Yes, we met over a dead body! Zoe is a rising star in forensics who, somehow, failed to spot the clues to my myriad flaws. She agreed to go out with me, and it soon became clear why; her morale had hit rock bottom. She’d convinced herself that ‘no man would want me, not now I come with a baby.’

I wanted her with all that I had. When I got to know Matt, I wanted him too. For the first time in my life, ever, I let instinct override indecision, seized the moment, got the girl! A few months later, we bought this place and I’m still in utter shock, clinging onto the cliff-face of overnight fatherhood. But I wouldn’t change a thing.

Being a dad is quite a responsibility, and not one I’m taking lightly. Not only have I reduced my nightly quaffing to two bottles of Shiraz, I only buy the stuff that’s less than 14% proof. Well you do anything for your kids, don’t you? And Matt’s my son now.

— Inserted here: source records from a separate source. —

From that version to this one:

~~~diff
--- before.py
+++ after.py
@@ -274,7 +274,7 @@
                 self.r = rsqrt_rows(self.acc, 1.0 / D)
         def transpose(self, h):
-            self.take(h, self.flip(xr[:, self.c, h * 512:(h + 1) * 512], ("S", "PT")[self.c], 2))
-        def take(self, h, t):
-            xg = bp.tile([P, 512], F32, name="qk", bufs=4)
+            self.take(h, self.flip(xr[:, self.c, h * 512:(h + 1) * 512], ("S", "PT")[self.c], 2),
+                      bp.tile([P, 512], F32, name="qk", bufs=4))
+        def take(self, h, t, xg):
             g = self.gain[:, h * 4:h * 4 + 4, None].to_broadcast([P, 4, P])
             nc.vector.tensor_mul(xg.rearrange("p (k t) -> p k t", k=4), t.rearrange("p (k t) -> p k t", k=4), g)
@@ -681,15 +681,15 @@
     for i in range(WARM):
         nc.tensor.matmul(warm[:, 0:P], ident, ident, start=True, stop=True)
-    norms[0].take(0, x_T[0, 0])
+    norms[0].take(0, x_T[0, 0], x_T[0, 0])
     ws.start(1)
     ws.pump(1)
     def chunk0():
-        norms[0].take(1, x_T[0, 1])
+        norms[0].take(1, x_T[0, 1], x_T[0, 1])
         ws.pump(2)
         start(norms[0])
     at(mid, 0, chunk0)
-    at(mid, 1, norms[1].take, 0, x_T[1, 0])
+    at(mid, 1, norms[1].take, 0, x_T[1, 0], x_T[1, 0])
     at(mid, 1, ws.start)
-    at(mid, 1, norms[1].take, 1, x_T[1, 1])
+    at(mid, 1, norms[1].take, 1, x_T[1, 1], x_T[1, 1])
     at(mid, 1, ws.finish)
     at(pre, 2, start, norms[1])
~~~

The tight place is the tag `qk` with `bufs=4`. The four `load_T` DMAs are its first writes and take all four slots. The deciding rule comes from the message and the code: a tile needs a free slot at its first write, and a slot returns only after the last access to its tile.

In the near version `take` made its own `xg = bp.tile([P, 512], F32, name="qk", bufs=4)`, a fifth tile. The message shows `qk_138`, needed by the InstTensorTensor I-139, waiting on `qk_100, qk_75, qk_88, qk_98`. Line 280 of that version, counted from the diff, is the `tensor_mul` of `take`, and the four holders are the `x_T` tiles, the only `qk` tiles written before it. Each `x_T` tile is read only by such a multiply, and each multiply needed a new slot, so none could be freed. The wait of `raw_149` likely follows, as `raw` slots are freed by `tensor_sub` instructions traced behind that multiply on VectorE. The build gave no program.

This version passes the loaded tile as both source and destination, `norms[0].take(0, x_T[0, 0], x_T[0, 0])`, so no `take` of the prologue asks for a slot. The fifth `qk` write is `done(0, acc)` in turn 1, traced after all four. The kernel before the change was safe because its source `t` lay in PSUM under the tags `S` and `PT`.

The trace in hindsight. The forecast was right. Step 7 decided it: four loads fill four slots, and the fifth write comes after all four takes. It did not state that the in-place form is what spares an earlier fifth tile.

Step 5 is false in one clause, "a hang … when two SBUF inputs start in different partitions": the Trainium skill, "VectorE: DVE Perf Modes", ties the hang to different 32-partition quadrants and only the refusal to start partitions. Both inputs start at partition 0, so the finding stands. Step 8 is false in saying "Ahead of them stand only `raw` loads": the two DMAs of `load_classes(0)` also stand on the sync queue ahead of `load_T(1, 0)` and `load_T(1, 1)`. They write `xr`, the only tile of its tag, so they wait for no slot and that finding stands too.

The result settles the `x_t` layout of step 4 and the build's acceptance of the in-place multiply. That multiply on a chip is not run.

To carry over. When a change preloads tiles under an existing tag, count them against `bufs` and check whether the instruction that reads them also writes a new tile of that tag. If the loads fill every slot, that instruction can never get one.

A few weeks back, Zoe caught us partying at 3am and announced her ‘gravest fear’ – that Matt has inherited my insomnia. I had to remind her that this is impossible – we’re not flesh and blood – then hated her for appearing so patently relieved. I let it go because we never row in front of Matt, which means we never row. She seems to spend every second of her child-free leisure time avoiding me. Seriously, she’s either out with her girlfriends, at her mum’s or collapsed like a capsized Alp in bed, clad in those massive off-white ‘comfort’ knickers, previously used to hoist the Mary Rose.

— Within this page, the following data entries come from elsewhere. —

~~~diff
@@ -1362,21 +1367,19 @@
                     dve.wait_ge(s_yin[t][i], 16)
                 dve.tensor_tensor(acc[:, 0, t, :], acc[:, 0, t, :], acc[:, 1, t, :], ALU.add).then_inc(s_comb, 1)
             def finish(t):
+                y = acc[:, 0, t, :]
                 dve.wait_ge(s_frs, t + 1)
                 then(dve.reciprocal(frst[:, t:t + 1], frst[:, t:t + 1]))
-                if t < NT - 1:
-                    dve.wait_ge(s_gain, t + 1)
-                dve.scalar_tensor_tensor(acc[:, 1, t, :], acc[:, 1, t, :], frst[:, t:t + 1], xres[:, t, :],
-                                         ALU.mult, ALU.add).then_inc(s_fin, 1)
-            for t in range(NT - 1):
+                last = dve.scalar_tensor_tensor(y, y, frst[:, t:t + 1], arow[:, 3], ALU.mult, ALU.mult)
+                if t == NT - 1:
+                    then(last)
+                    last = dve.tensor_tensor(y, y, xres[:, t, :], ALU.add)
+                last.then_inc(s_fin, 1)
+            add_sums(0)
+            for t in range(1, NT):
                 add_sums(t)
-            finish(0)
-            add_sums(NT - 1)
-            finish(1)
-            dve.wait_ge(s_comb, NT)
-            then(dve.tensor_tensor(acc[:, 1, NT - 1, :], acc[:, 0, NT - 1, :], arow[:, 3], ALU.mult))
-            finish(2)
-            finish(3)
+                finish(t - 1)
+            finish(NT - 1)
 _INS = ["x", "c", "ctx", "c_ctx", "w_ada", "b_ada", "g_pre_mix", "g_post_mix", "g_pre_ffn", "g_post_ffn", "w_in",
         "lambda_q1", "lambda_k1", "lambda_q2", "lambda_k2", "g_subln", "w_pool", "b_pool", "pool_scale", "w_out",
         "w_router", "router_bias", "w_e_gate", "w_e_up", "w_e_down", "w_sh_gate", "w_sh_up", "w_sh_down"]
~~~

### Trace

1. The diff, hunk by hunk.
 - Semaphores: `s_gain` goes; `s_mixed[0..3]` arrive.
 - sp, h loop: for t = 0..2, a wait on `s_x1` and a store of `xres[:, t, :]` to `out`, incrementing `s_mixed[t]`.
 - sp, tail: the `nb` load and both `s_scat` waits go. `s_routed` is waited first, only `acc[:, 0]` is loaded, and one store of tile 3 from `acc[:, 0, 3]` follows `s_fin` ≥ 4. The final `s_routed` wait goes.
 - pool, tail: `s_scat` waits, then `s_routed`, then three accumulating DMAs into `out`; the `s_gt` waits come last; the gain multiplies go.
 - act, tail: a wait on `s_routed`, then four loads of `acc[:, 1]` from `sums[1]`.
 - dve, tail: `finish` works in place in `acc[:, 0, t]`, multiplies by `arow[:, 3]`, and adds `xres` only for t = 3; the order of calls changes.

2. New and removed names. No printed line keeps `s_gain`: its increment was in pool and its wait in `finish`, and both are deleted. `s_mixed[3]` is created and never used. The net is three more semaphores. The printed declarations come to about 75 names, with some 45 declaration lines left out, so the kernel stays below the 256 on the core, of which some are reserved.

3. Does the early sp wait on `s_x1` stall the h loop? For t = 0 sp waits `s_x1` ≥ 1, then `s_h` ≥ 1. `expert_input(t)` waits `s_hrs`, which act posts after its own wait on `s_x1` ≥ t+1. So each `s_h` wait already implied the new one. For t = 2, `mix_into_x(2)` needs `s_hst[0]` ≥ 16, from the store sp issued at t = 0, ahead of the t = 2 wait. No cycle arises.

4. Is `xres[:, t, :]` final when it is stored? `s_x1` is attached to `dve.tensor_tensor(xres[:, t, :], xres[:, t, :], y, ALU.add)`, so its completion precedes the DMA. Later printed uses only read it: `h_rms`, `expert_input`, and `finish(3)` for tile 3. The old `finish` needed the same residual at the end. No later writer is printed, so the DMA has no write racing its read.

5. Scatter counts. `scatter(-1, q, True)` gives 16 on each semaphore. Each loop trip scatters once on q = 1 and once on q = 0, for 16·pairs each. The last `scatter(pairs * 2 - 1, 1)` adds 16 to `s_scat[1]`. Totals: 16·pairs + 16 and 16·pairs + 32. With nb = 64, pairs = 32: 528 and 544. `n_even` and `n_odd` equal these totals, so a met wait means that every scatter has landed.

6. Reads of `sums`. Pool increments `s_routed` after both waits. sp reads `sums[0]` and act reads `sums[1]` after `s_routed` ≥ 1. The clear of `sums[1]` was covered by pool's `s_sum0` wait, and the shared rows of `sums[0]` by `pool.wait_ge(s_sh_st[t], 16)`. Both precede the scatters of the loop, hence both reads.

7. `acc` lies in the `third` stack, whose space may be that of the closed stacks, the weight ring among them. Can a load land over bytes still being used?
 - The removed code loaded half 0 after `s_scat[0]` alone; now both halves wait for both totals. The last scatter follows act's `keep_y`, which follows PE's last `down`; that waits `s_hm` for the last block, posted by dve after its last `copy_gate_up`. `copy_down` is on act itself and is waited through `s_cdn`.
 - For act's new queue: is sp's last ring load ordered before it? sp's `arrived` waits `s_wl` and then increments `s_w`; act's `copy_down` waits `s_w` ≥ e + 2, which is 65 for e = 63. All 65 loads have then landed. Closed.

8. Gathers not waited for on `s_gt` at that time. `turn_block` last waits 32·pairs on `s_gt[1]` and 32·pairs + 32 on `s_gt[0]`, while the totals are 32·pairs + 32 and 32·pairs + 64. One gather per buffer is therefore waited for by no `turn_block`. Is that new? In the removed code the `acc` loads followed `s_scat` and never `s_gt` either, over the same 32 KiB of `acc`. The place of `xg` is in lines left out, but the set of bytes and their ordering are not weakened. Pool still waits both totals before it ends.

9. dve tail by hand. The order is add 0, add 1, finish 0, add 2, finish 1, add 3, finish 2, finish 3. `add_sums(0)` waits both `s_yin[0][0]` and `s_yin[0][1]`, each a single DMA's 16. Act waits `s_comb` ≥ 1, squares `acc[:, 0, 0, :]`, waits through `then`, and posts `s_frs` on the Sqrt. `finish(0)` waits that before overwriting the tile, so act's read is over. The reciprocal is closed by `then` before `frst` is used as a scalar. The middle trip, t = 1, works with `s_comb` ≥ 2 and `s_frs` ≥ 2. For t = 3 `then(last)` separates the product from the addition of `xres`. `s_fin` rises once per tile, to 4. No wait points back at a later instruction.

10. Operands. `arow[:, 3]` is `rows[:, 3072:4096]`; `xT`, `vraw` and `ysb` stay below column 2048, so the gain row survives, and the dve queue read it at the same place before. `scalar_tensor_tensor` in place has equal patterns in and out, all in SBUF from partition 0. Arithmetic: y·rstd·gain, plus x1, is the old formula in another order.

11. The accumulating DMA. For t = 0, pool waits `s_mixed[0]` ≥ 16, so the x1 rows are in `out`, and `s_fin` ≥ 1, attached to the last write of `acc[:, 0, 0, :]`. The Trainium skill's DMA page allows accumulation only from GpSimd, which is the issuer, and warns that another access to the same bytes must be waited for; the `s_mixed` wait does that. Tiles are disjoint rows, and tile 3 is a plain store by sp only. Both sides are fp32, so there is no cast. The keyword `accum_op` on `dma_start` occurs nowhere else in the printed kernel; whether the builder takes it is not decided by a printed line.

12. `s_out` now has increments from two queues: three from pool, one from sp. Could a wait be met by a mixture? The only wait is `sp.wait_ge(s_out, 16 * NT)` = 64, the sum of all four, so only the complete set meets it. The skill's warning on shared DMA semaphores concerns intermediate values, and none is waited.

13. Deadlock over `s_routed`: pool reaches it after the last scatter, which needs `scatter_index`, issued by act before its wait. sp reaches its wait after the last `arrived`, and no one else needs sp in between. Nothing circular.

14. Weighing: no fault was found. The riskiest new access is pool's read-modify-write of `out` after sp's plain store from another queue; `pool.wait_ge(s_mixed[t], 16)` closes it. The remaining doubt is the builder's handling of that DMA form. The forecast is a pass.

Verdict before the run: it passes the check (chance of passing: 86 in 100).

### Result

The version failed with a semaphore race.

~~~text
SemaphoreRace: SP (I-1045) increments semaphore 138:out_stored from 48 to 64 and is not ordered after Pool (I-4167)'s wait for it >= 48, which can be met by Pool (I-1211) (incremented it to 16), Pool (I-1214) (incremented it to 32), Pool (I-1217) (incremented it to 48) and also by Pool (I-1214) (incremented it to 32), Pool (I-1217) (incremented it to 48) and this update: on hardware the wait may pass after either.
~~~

I know we’ll get back to how it was. Of course we will. Once we get over the exhaustion. And the constant illness. And the lack of money.

No wonder Crossley’s call last week had come as such a shot in the arm. How I’d craved the chance to get drafted onto a ‘live’ investigation squad, make a good impression, become a fully-fledged detective constable and prove all my doubters wrong.

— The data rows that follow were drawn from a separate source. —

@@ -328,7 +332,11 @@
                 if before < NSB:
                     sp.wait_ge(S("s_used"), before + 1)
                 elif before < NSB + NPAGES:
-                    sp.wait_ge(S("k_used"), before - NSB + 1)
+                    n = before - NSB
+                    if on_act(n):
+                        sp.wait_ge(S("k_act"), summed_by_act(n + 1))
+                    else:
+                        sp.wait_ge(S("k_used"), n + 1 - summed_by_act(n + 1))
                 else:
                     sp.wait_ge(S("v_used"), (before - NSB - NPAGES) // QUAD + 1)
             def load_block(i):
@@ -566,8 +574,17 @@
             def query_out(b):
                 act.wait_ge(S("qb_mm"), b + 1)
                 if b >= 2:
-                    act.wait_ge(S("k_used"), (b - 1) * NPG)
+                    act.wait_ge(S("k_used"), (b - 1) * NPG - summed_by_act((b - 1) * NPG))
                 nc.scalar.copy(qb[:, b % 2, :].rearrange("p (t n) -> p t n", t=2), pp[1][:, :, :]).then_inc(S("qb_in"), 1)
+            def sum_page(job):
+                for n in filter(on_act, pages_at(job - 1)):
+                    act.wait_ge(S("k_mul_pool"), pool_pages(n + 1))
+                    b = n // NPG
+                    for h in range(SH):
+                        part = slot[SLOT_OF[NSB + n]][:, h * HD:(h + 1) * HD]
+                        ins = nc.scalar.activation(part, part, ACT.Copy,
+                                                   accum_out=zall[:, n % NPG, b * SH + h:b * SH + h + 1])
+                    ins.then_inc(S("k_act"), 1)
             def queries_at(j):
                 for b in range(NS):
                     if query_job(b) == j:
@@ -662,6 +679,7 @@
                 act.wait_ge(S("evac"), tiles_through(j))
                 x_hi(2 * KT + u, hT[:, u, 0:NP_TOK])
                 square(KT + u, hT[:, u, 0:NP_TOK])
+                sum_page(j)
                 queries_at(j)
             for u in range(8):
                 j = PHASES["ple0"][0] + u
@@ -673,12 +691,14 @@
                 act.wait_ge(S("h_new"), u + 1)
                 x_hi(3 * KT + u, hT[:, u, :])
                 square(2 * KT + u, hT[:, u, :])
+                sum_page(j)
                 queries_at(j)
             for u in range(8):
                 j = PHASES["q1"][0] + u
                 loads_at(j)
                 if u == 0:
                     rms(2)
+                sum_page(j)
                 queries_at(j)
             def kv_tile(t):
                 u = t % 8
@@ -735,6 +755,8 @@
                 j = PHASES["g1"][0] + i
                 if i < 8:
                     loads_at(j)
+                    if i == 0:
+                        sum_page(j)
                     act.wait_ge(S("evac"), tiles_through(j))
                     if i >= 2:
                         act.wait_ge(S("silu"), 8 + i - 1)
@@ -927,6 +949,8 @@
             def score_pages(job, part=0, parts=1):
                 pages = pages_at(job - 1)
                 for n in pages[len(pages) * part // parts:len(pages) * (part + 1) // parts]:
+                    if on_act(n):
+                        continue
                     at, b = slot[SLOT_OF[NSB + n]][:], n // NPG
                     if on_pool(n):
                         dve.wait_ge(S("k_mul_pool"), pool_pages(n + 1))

All I had to do was not fuck up …

What a selfish prick, I scold myself. The only thing that matters right now, after my potentially fatal blunder, is that Julie’s okay. My insides wince, cowering from those stabs of raw, primeval terror. My stressed temples buzz, as if planted against the window of a speeding train. A low electric hum grows louder in my ears, until it whines like the world’s largest mosquito. My vision flickers, causing objects in the room to float in different directions, as if something telepathic is breaking through.

My God, Julie?

Somewhere close by, a church bell clangs, over and over, louder and louder. I can see it’s driving those ravens wild. They smash into the sitting room window – thump, thump, thump – flinging themselves against the glass with all of their might.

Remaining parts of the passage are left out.